You will also see the response sent back by the server in clear text that in our case happens to contain the password again, though in regular service that should not happen. The point though is that both what you sent and what you received could be recorded by someone who listens in on the wire or on the wireless.

Not only that, but the content of the parameters can be seen in the address-bar of your browser. They will be also recorded in the log of the web server.

POST over HTTP

POST requests seem to be more secure. For one, the data is not sent in the URL, so people watching over your shoulder cannot see it. Normally it does not get recored in the web server logs either. Though that could be changed by the web site owner.

We can tell curl to send a POST request instead of the default GET using the -X flag and then we can supply the data using the -d flag:

curl -X POST -d 'username=foobar&password=secret' 'http://httpbin.org/post'

This is the same when you have an HTML form using "POST" as the method of submission. Like in the next form that will open a new tab or new window:

In Firefox when you click on the submit button you'll get a pop-up warning you:

Firefox Security warning

On the terminal where you ran tcpdump you'll see, among some other output, the following:

    192.168.1.101.50593 > ec2-54-243-175-5.compute-1.amazonaws.com.http: Flags [P.], cksum 0xc8e5 (correct), seq 1:549, ack 1, win 4096, options [nop,nop,TS val 2187521457 ecr 795639310], length 548: HTTP, length: 548
    POST /post HTTP/1.1
    Host: httpbin.org
    User-Agent: Mozilla/5.0 (Macintosh; Intel Mac OS X 10.12; rv:56.0) Gecko/20100101 Firefox/56.0
    Accept: text/html,application/xhtml+xml,application/xml;q=0.9,*/*;q=0.8
    Accept-Language: en-US,en;q=0.5
    Accept-Encoding: gzip, deflate
    Content-Type: application/x-www-form-urlencoded
    Content-Length: 31
    Cookie: _gauges_unique_month=1; _gauges_unique_year=1; _gauges_unique=1; _gauges_unique_hour=1; _gauges_unique_day=1
    Connection: keep-alive
    Upgrade-Insecure-Requests: 1

    username=foobar&password=secret[!http]

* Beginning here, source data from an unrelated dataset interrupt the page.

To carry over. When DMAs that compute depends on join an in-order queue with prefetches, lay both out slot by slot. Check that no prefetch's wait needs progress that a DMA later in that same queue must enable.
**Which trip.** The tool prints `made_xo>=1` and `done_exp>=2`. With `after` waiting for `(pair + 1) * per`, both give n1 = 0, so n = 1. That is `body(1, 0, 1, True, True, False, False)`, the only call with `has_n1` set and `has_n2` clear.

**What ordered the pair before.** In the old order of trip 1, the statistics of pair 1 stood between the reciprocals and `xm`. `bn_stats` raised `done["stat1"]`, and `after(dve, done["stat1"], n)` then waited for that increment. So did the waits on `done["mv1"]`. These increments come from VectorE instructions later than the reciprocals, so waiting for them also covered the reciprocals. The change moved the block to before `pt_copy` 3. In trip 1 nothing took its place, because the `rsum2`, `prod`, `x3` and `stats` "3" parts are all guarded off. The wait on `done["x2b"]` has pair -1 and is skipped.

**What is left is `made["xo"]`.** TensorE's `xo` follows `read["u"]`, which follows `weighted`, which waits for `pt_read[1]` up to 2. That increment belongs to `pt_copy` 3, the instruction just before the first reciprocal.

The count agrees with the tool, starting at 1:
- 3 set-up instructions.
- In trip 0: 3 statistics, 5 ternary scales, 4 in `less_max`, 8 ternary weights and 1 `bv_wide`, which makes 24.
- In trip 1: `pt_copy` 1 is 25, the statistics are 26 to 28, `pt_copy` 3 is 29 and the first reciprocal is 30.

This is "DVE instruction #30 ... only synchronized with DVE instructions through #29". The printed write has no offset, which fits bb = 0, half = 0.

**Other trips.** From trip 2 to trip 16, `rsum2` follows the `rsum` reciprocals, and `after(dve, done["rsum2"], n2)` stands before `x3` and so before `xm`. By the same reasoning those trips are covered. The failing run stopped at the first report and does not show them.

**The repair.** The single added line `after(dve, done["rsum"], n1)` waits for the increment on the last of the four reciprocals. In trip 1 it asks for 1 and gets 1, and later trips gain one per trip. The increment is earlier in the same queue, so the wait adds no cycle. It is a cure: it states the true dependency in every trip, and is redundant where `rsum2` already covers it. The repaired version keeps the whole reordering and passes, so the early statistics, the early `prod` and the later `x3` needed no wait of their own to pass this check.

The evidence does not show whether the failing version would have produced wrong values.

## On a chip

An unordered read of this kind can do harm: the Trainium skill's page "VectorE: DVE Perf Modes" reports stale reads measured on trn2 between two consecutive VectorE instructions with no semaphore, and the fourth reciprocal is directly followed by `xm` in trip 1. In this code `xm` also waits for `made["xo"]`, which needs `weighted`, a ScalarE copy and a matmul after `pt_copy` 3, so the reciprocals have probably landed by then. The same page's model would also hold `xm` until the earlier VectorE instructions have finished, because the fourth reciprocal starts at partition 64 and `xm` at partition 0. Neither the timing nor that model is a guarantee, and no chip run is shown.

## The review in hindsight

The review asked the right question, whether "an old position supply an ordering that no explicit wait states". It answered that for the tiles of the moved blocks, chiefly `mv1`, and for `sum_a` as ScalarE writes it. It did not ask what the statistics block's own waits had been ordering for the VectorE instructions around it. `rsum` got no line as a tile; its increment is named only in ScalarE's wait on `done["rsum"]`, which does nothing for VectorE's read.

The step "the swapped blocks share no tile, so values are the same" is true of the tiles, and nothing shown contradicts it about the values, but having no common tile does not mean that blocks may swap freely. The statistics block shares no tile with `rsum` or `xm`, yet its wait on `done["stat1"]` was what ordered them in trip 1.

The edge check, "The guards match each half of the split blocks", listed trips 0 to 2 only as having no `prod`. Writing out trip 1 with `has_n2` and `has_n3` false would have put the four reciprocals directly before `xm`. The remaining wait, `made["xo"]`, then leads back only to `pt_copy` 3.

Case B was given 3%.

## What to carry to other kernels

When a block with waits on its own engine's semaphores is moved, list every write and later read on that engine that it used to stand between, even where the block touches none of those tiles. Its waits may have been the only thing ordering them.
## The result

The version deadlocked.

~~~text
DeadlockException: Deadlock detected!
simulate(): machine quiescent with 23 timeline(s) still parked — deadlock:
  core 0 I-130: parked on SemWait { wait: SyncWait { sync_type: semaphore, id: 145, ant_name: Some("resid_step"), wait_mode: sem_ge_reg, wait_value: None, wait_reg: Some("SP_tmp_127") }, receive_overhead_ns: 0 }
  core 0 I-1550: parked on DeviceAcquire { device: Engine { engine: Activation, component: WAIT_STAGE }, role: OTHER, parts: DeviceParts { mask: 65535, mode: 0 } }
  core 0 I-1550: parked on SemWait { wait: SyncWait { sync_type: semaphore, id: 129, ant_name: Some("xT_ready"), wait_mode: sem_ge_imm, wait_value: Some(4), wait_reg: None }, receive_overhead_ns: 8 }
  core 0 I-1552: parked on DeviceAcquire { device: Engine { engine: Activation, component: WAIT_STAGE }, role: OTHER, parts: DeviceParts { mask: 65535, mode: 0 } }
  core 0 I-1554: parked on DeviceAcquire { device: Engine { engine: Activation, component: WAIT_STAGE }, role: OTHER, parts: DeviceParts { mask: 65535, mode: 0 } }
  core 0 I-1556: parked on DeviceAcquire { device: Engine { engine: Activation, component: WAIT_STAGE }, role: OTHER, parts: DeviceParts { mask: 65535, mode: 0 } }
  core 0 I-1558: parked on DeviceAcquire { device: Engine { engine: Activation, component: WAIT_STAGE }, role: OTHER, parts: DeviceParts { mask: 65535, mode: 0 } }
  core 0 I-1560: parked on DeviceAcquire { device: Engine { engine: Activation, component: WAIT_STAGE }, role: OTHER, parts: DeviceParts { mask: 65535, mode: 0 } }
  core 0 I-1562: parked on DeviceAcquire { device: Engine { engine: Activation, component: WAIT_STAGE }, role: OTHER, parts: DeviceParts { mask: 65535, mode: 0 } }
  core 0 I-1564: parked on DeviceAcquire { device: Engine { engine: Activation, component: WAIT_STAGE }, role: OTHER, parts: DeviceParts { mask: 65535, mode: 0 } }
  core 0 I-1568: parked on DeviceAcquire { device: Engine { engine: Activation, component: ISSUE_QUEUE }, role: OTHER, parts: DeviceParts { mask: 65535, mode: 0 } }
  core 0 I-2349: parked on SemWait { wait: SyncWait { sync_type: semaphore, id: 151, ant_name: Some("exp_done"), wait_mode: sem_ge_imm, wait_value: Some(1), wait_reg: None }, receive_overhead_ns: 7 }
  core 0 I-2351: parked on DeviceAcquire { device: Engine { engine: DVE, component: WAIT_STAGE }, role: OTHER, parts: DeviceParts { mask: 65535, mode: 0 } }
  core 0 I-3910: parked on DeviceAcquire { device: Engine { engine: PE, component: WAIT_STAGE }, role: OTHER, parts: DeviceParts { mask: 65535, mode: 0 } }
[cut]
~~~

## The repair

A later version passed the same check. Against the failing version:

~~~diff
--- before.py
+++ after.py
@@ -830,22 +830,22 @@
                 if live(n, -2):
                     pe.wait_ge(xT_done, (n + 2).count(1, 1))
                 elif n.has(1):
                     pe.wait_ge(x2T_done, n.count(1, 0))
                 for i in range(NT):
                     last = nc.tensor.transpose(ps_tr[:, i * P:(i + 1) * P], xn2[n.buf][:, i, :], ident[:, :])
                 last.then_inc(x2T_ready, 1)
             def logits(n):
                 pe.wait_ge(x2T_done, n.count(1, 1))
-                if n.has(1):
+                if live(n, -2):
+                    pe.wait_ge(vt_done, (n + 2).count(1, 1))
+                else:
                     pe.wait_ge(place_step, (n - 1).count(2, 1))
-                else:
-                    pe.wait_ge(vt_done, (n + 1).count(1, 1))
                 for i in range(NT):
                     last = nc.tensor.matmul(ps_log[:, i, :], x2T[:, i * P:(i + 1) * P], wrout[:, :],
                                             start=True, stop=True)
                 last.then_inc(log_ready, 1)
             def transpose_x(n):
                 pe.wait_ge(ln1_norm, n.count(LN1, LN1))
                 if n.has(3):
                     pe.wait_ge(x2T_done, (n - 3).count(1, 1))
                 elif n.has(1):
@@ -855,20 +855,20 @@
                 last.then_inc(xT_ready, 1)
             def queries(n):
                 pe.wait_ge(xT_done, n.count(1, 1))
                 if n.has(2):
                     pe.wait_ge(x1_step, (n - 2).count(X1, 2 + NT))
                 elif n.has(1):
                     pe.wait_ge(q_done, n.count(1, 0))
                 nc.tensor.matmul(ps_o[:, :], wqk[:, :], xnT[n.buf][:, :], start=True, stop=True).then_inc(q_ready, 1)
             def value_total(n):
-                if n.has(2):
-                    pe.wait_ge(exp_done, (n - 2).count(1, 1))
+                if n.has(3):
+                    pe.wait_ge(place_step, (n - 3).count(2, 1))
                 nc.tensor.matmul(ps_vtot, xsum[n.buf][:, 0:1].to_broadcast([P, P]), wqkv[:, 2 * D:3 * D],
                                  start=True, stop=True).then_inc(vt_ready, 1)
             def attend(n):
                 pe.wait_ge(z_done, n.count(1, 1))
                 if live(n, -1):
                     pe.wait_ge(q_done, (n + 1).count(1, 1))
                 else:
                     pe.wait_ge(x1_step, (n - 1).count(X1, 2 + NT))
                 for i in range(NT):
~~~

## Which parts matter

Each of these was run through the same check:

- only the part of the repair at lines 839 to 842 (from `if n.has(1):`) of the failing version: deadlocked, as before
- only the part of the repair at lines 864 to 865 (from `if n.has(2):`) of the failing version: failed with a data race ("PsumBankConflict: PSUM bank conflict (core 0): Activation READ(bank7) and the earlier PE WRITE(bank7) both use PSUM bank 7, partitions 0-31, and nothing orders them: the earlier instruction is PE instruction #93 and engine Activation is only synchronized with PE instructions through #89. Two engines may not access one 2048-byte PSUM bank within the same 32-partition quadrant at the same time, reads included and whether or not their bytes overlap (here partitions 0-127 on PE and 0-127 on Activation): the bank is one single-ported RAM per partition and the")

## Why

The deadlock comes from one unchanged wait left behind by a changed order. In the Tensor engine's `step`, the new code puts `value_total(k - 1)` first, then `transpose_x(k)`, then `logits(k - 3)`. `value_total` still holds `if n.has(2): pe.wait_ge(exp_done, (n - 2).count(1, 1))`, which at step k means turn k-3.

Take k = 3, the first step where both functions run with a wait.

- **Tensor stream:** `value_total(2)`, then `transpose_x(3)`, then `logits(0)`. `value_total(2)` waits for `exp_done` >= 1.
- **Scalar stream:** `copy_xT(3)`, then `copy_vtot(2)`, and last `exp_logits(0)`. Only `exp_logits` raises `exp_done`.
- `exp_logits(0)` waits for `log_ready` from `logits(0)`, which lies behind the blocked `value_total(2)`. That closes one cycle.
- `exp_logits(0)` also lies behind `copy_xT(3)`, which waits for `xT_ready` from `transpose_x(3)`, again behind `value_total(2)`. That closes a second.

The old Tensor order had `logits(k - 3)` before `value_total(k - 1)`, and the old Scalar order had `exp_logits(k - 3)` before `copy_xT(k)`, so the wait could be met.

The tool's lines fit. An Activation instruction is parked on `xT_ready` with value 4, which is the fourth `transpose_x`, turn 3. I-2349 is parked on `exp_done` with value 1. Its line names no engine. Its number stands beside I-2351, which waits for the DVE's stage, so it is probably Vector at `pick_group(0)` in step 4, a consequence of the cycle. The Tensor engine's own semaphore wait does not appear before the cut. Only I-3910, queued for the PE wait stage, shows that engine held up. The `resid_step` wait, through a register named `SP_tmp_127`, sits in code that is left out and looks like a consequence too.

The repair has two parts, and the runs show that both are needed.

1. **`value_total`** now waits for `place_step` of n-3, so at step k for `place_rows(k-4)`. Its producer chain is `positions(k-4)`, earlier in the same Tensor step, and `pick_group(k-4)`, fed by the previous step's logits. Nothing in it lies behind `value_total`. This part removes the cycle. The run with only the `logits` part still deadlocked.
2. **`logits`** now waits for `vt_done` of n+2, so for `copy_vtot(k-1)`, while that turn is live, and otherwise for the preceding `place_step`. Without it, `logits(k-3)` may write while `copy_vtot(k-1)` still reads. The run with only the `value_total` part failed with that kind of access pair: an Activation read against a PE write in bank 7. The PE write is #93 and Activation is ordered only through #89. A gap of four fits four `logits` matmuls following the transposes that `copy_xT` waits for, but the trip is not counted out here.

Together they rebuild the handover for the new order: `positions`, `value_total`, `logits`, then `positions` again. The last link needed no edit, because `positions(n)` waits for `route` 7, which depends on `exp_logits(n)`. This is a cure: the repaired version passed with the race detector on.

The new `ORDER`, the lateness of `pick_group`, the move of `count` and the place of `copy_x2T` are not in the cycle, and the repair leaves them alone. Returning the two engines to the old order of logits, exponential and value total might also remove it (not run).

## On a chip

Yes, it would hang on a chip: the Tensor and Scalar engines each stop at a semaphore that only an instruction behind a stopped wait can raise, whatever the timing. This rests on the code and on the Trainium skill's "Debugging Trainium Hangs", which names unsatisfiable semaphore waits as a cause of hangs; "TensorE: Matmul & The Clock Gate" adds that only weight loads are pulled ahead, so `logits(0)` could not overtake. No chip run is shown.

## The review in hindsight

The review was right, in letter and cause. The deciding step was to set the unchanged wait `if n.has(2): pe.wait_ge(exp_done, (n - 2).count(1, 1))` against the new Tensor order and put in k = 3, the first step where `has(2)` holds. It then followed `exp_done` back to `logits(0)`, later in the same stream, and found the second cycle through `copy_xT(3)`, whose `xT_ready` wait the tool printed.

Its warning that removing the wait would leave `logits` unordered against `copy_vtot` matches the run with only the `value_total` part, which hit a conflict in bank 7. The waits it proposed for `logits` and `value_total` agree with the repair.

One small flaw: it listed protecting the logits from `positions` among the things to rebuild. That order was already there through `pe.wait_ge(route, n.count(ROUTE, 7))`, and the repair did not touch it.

There, the list line is the data I've submitted via the browser.

So even though in POST requests the data cannot be seen in the address-bar of the browser, it is still sent as clear text behind the scene. So someone monitoring your traffic can still see it.

GET over HTTPS

Let's see what happens with the same requests going over HTTPS.

curl 'https://httpbin.org/get?username=foobar&password=secret'

Or click on this link.

If you look at the terminal with the tcpdump in it you will only see unreadable data. That's because everything is encrypted. We can still see with which computer do you communicate, but we cannot see the content of your request. Not even the URL you accessed.

Someone standing behind the shoulder still can see the parameters in the address-bar and it still gets recorded in the log file, but at least others cannot see all the details of your communication.

POST over HTTPS

The same with POST requests, except the address-bar and the log files.

curl -X POST -d 'username=foobar&password=secret' 'https://httpbin.org/post'

TL;DR

As a web site owner check out Let's encrypt. They provide HTTPS certificates free of charge. With a little effort you can make your site and your users more secure.